=== WHAT IS BEING ASKED ===
From the data below, copy exactly the lines that lie between the one holding "--- before.py" and the one holding "The patched version passed the check.", including both, and nothing more.

Segment Start: DATASET ENTRIES

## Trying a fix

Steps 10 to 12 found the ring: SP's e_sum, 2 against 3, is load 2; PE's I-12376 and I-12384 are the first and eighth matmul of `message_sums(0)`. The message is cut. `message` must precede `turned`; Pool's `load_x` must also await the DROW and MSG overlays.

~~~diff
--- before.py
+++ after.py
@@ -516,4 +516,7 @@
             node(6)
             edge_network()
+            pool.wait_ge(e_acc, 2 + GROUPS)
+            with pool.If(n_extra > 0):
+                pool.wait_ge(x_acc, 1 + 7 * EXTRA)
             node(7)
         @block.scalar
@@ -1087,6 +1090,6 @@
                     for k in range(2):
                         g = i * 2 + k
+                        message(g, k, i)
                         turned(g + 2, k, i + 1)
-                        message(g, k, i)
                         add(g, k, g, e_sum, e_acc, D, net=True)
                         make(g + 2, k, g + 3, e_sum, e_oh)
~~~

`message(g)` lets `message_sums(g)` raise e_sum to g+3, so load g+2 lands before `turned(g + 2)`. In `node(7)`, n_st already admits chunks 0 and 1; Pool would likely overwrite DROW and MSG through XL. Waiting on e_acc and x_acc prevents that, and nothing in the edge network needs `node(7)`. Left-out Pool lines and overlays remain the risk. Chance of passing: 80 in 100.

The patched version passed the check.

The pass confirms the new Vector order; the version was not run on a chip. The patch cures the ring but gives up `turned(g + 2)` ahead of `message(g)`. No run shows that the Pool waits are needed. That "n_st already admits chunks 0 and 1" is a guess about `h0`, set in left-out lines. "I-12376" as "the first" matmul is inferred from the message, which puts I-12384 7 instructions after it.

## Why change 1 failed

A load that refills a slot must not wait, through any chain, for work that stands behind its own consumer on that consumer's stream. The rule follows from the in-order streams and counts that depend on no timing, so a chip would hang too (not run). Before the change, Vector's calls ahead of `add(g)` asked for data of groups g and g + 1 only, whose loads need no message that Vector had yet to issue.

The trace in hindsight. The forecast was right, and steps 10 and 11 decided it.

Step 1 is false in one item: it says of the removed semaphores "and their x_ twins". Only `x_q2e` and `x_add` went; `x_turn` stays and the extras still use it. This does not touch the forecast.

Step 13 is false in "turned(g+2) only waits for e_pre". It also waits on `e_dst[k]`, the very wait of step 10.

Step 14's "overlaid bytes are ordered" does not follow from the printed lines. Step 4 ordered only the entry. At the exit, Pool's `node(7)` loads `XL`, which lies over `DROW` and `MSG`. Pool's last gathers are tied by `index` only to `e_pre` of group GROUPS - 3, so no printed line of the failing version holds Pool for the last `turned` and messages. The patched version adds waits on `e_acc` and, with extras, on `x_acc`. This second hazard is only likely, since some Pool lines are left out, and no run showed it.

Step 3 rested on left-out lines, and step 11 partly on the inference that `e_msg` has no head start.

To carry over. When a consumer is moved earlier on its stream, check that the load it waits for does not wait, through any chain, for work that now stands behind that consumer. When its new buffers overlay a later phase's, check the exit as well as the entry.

Segment End: DATASET ENTRIES

=== YOUR SOLUTION ===
--- before.py
+++ after.py
@@ -516,4 +516,7 @@
             node(6)
             edge_network()
+            pool.wait_ge(e_acc, 2 + GROUPS)
+            with pool.If(n_extra > 0):
+                pool.wait_ge(x_acc, 1 + 7 * EXTRA)
             node(7)
         @block.scalar
@@ -1087,6 +1090,6 @@
                     for k in range(2):
                         g = i * 2 + k
+                        message(g, k, i)
                         turned(g + 2, k, i + 1)
-                        message(g, k, i)
                         add(g, k, g, e_sum, e_acc, D, net=True)
                         make(g + 2, k, g + 3, e_sum, e_oh)
~~~

`message(g)` lets `message_sums(g)` raise e_sum to g+3, so load g+2 lands before `turned(g + 2)`. In `node(7)`, n_st already admits chunks 0 and 1; Pool would likely overwrite DROW and MSG through XL. Waiting on e_acc and x_acc prevents that, and nothing in the edge network needs `node(7)`. Left-out Pool lines and overlays remain the risk. Chance of passing: 80 in 100.

The patched version passed the check.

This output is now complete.